ML tools: A LITTLE LIBRARY FOR FASTER EXPERIMENTATION

MAKING EXPERIMENTATION A LOT FASTER AND EASIER TO KEEP TRACK OF

MM

Go get the library from my github!

Cleaning, transforming, splitting, oh my!

Starting to learn machine learning is tough. There are many steps involved in making a quality model and for a noob trying to wrap their head around it all can be daunting (it was for me!). I built this little library to modularize the process and make assembling a script a snap.

These are the modules I have built so far:

Transformers

The transformers.py module has a variety of transformers built with sci-kit learn's BaseEstimator and TransformerMixin. These classes allow us to build our own transformers that can be fed into a an sci-kit learn Pipeline(). These are used by the data_prep.py module to load in data and transform it. You can also import these on their own to transform any data on the fly.

  • DataFrameImputer(): fills in missing values in a pandas dataframe with the most frequent value for categorical columns, mean or median for numerical columns.
  • FactorFeatures(): multiplies specified columns for quadratic interactions
  • Dummifier(): creates one hot encodings for categorical columns of a pandas dataframe
  • DataFrameSelector(): takes a pandas dataframe and transforms it into a numpy array

Data Prep

The dataprep.py module contains classes to load and transform train and test data and create various pipelines.

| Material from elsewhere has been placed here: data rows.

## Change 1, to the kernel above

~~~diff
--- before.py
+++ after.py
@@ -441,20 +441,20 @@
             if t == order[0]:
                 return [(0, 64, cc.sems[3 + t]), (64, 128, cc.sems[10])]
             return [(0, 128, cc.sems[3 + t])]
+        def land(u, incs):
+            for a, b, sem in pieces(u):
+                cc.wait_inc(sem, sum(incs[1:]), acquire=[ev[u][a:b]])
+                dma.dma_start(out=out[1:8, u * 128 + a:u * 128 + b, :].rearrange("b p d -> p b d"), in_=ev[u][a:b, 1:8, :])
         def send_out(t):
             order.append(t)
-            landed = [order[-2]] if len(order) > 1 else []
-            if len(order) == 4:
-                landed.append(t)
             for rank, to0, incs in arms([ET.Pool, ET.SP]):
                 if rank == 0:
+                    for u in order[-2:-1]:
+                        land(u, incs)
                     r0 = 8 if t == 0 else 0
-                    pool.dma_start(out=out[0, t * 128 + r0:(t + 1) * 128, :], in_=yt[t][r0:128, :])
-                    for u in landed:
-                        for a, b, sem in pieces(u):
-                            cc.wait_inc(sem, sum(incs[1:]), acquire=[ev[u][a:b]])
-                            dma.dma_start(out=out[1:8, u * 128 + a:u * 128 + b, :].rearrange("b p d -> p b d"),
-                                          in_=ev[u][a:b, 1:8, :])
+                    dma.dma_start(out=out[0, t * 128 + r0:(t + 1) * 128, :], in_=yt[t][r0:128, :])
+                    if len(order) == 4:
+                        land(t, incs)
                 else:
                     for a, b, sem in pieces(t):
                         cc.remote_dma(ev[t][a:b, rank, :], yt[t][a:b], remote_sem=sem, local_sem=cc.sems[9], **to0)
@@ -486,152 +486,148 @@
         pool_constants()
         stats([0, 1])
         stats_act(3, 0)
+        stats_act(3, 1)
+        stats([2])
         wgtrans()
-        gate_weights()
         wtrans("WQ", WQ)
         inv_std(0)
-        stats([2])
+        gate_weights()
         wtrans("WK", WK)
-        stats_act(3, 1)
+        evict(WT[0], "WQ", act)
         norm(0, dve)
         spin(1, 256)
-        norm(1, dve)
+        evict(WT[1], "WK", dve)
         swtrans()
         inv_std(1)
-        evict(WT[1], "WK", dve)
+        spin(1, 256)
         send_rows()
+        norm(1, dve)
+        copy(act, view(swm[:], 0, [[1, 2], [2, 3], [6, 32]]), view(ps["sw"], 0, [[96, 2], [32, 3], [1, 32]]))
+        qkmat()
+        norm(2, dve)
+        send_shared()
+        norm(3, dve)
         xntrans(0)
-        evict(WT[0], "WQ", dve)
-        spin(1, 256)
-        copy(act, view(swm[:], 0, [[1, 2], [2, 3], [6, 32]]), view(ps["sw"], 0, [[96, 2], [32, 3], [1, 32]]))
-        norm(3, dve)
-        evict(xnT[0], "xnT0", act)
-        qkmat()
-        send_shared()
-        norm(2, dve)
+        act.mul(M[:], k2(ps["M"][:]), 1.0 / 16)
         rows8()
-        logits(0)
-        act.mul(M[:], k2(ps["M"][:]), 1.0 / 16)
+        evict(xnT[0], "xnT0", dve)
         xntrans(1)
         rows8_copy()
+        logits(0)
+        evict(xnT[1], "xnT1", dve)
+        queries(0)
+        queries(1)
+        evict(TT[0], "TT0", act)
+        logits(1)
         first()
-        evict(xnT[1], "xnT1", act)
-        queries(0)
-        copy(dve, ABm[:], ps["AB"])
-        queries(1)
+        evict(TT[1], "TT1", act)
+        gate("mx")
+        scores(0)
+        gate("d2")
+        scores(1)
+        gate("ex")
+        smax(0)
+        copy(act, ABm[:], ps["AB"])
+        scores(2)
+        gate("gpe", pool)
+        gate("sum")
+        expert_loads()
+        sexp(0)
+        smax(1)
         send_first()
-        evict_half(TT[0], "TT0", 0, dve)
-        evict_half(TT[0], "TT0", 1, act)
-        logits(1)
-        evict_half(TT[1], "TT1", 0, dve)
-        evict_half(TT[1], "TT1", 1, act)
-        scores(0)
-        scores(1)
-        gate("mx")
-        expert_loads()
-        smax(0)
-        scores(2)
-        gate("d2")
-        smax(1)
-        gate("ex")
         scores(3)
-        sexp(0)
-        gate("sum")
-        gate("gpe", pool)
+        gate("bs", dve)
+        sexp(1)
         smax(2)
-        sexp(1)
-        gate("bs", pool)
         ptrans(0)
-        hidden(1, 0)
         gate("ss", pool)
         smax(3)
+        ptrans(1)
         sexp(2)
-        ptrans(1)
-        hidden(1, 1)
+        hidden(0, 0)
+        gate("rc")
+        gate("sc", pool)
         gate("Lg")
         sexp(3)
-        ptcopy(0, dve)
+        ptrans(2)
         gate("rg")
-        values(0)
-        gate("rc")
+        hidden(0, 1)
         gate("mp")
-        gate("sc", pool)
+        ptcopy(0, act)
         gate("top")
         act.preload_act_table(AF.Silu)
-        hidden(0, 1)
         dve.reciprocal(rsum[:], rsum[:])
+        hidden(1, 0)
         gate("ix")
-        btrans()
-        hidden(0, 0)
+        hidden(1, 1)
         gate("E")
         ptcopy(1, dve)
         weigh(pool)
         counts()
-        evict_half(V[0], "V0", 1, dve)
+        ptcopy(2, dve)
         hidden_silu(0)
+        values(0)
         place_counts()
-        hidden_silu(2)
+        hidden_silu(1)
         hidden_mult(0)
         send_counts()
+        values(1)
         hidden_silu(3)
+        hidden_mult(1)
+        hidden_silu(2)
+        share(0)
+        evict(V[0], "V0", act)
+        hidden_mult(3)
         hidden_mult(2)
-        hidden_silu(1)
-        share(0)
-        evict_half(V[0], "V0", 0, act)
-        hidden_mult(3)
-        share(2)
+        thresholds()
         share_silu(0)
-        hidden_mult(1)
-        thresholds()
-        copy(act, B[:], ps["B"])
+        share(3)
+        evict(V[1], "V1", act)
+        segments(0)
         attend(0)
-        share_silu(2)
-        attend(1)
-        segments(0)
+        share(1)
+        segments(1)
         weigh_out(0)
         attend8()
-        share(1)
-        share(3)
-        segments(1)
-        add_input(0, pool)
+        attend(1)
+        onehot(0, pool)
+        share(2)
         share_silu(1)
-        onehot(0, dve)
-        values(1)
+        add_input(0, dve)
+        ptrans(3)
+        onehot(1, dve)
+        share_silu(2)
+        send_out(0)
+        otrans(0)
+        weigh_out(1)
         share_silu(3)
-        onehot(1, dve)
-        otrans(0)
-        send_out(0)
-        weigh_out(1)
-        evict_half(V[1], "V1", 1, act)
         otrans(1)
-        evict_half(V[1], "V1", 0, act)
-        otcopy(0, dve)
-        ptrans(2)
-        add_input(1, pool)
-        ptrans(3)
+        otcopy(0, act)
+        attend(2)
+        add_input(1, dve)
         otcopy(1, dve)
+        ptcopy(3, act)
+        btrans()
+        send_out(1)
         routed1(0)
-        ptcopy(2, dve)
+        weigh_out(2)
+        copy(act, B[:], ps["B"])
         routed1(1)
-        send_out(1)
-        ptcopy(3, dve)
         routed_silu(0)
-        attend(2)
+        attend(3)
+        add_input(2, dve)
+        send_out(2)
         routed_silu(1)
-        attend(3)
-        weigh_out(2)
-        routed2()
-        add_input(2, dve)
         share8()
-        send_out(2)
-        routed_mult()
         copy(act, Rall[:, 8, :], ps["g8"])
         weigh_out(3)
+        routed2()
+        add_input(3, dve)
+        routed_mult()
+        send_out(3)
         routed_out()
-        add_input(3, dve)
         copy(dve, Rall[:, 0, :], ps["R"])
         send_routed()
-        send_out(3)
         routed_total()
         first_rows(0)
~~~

  • Pipes(): creates various pipelines that use transformers from the transformers.py module to transform data.
  • DataPrep(): loads train and test data and transforms it using selected Pipes() method. It returns a training set, a validation set, and a test set.

Helpers

The helpers.py module contains various helper functions used in the transformers.py and the dataprep.py modules. You can load these individually to perform small tasks.

This library is just beginning to grow. After some more studying I'll be filling it up with even more useful tools. Feel free to clone the repo and add your own functions and classes!